London's Alternative Waste Strategy_Gavron

 

London’s Alternative Waste Strategy, 1998-2006

 

By Nicky Gavron

Robin would never claim anything for himself, but there are few people who have had such a profound impact on environmental thinking in London and far beyond.  

In the mid 1990s, as chair of the London Planning Advisory Committee (LPAC) I was asked by John Gummer, then Secretary of State for the Environment, to come up with an alternative strategy to dumping London's waste in landfill in the South East. Miraculously, I met Robin at just this moment. He had just come back from Canada where he had been working on community economic development projects with the progressive Ontario Government. 

Robin had a vision of ‘zero waste’ - and recruited wonderful people like Keith Collins and Kathy Killinger to make it happen. The vision was: everything that is designed and created can be reused, repaired, recycled.  Robin involved me in his unique way of approaching a problem. He worked systemically.  Everything was reframed – and then reframed again from another perspective.  For him, refuse collectors became recyclers, waste a valuable resource, and citizens sorting their own rubbish were part of the production line. This is productive democracy and Robin was passionate about it. 

Everything had to be tested on the ground. There were no dry reports, only action research. And the results were spectacular! He gave us the economic case for high recycling rates in London, coupled with an industrial strategy, stimulating demand and supply simultaneously. As a result, John Gummer, who really ‘got’ Robin’s vision, gave us £12m to kick-start household recycling, jobs and industries across London. This work took place under the banner of the London Pride Waste Action partnership, which as chair of LPAC, I co-chaired with Sir Allen Sheppard, chair of London First. Robin and his team went on to work across the country and recycling rates exploded. 

Although it never achieved its full potential in terms of waste industries, it did kick start recycling in London and generated a lot of jobs. And out of this work came a seminal report and Demos’ best-selling publication Creating Wealth from Waste. Only now with the growing interest in the circular economy, particularly in Europe, are we beginning to realise Robin’s vision of zero waste. 

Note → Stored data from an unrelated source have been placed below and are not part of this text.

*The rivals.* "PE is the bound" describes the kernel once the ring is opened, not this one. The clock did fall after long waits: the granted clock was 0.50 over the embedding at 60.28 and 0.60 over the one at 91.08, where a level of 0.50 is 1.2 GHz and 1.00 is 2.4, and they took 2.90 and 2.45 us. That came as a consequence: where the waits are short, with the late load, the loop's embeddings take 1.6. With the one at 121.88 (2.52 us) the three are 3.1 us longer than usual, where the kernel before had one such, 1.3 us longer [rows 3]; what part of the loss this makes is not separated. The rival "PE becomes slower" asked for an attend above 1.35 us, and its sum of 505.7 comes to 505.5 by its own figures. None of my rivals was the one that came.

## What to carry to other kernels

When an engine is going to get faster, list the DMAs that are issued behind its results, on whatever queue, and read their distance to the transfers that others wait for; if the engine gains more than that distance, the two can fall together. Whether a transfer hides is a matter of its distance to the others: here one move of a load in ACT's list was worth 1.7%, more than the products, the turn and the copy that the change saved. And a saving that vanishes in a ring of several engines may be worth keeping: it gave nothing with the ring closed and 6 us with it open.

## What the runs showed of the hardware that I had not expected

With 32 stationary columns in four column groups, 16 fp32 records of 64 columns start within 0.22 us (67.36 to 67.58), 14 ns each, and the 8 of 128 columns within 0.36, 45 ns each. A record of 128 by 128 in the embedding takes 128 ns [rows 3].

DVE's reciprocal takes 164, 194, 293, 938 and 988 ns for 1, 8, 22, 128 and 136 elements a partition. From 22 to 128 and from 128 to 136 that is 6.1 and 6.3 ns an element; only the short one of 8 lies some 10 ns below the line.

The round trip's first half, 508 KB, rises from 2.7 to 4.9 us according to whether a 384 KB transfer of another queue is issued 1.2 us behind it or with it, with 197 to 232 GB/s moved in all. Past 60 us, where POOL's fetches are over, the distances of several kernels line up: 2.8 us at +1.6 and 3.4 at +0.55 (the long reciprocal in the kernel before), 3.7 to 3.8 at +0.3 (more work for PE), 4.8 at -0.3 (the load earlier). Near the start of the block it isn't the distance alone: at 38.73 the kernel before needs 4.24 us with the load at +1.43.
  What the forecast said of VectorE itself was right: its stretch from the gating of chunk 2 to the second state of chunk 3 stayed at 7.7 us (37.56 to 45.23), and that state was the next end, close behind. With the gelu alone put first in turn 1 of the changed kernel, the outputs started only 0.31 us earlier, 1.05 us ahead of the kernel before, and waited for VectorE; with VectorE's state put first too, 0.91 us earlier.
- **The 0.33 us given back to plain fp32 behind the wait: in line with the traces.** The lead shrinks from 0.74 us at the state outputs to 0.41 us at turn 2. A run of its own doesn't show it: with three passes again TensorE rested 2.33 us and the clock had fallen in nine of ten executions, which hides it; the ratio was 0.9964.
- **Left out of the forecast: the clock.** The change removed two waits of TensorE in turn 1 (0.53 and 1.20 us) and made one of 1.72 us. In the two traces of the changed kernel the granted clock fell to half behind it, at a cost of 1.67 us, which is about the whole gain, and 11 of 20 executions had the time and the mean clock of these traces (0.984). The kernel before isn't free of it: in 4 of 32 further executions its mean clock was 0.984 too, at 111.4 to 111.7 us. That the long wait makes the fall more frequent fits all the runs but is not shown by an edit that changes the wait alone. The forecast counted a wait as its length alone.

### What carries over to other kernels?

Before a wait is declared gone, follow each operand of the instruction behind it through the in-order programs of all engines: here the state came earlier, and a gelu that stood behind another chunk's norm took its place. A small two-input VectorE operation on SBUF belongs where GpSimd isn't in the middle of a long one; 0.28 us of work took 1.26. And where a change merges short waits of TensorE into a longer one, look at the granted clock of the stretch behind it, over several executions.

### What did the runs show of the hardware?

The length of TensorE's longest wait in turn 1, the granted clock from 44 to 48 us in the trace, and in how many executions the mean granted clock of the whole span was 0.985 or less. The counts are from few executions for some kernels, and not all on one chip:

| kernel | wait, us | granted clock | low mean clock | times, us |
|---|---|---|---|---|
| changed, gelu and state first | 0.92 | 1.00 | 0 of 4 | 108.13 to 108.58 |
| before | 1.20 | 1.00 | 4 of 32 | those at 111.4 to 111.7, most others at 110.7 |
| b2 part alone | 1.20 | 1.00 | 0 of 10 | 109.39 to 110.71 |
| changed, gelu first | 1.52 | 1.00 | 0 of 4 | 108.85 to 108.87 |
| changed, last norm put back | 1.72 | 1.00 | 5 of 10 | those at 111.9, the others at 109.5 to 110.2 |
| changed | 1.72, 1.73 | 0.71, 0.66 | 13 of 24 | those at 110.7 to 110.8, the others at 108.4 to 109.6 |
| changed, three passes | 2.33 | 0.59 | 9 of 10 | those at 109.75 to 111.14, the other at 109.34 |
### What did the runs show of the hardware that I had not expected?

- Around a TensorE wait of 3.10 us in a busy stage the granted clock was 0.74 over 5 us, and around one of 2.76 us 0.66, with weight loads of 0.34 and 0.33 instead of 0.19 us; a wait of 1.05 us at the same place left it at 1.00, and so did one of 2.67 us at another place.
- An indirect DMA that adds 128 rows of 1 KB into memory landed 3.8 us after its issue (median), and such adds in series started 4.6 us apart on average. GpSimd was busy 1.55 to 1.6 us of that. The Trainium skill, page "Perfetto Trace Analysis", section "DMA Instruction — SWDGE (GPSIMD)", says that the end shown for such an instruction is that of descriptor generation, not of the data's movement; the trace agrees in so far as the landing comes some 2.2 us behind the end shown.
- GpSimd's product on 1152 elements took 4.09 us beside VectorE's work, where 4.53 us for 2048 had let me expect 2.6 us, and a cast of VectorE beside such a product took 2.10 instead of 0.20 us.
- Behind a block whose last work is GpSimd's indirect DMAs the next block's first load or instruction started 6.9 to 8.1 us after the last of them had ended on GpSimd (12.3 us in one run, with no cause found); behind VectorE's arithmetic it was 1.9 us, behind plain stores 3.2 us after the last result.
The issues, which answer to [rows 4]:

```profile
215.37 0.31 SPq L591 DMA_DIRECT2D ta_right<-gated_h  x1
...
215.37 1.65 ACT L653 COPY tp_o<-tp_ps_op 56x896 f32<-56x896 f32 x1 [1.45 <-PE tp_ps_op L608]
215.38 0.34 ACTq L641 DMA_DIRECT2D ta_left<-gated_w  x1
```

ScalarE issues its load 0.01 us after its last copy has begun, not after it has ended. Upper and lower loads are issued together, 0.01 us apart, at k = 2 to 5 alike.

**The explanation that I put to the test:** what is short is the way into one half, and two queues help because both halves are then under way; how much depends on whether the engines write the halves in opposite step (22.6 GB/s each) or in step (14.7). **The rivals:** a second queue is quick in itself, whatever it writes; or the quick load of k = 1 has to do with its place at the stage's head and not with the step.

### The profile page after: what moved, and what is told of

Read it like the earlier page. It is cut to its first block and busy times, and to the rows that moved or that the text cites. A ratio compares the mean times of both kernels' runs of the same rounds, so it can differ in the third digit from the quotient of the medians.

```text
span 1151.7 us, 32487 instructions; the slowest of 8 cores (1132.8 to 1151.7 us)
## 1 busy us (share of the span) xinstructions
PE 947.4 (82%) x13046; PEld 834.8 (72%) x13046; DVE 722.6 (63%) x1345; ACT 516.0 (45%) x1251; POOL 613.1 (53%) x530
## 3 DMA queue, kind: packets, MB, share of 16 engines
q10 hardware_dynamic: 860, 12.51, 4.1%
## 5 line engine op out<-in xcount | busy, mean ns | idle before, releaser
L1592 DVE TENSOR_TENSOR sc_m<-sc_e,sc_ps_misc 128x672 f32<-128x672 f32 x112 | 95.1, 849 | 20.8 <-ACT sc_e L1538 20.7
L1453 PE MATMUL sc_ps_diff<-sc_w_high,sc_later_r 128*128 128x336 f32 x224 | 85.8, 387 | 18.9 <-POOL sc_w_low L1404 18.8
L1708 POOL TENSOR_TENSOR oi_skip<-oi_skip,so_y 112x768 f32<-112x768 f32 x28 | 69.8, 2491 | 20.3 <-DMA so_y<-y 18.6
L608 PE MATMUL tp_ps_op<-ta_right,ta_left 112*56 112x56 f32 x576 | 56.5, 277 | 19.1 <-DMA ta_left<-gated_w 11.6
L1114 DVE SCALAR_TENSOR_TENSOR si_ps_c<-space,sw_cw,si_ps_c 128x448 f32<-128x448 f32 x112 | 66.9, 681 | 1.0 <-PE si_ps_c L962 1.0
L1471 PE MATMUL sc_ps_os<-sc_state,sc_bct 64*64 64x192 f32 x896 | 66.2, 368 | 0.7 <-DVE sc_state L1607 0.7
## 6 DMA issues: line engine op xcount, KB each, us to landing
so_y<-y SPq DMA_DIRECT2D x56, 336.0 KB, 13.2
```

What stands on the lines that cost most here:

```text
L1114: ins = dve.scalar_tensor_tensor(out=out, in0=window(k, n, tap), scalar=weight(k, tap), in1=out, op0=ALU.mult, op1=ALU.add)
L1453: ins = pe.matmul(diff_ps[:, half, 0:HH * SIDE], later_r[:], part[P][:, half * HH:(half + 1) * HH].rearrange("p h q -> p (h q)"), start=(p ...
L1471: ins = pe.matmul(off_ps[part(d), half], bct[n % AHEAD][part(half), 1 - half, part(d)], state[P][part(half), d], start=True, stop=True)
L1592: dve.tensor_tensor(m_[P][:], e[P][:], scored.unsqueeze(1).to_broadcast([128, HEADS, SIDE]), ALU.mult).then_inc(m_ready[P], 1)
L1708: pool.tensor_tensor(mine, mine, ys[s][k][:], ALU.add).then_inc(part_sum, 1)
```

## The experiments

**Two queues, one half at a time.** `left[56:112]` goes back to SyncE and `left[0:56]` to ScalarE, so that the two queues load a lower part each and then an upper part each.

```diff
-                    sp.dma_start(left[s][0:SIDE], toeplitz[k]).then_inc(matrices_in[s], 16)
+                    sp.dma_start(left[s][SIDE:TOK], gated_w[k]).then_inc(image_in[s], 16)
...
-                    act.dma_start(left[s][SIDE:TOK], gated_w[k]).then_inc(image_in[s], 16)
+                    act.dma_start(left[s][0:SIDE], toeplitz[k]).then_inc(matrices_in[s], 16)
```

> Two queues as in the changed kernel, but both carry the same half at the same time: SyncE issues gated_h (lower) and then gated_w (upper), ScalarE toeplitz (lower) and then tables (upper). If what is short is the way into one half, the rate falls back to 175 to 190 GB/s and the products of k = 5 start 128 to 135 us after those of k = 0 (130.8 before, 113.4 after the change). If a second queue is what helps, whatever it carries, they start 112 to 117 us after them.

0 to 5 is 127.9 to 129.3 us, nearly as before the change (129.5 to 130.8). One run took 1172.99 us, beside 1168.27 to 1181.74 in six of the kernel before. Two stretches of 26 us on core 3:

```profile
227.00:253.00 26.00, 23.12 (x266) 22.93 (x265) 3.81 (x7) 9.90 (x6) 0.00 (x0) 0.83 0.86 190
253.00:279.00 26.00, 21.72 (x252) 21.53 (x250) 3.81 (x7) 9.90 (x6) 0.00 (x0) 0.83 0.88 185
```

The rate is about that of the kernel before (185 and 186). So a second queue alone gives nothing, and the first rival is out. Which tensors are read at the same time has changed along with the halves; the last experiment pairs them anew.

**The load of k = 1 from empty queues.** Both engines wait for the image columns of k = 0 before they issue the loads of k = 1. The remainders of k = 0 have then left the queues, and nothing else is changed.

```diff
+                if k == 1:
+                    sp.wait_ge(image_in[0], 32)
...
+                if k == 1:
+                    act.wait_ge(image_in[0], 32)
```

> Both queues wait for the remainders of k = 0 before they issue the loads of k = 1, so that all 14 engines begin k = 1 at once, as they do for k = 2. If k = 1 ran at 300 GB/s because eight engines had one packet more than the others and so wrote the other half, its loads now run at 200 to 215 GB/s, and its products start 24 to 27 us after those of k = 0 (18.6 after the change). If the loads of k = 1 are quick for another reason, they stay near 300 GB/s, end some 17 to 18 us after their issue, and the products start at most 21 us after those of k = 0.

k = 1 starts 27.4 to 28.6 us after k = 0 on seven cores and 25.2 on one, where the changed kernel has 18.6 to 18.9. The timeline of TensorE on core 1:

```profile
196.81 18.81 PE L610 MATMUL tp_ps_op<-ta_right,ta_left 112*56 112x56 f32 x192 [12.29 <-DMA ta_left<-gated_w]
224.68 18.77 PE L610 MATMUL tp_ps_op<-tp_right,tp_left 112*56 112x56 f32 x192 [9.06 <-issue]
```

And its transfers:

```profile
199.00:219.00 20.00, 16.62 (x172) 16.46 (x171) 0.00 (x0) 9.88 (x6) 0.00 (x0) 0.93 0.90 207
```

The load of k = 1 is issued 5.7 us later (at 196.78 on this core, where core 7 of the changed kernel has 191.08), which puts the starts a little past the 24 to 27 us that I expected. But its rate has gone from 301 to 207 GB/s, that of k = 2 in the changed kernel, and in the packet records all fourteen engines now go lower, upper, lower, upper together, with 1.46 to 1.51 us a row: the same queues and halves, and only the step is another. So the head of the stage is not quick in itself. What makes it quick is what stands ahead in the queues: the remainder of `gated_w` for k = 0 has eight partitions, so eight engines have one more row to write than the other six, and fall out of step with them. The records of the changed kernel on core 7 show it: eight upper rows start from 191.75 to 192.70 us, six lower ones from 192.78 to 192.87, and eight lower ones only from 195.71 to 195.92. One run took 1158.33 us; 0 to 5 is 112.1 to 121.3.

Robin Murray taking part in the BBC TV programme, Have You Ever Wondered?

Robin Murray taking part in the BBC TV programme, Have You Ever Wondered?

In 2000 with Ken Livingstone at the helm of London once again, there were new opportunities to innovate. Robin and I worked together on the Mayor’s climate change agency to cut carbon and to pioneer new green technologies. The idea was to create a new kind of vehicle, working closely with the private sector, enabling London government to be both entrepreneurial whilst de-risking the enterprise for both partners.

Robin believed in a distributed, decentralised approach to everything. So, at the heart of this was a concept of a distributed network of local energy generation and the piloting of new technologies, which has subsequently been a major influence on the London plan policy. This was productive democracy at work; a network of citizens and communities producing their own power, not reliant on the grid and making London more resilient.  

Once the agency was established, with its cohort of engineers, Robin was commissioned to initiate the agency's green homes programme, for the ‘able to pay’ sector. This was an idea cross-fertilized from Canada with Phil Jessup, the founder of the Toronto atmospheric agency. Phil was seconded to us by the Mayor of Toronto to work with us on developing the Mayor of London’s climate change agency.

Robin astounded us with his practical action on greening London’s homes. Again, this was startlingly innovative and although Robin was disappointed to see all this work abandoned under the next administration, today, the legacy and experience of that work could not be more relevant.

Robin and I suffered many slings and arrows together, but he always battled with a smile – totally disarming.  At many different spheres of government, he always spoke truth to power - “straight as an arrow, clear as a bell”.

He was happy to work with and speak to anyone at any level.  Every conversation with him on the phone was a gift. He would always tell you about the latest person he’d met or the latest idea he’d had, before he would meticulously go on to help us solve the latest problem. 

In his last great conversation with me in his study, he said something that I now realise had underpinned his whole being. “We propose, not oppose.”

These lines by the poet Marianne Moore remind me of Robin:

I may, I might, I must

If you will tell me why the fen

appears impassable, I then

will tell you why I think that I

can get across it if I try.

Robin emboldened us to try. I owe him a great debt. And so, does London.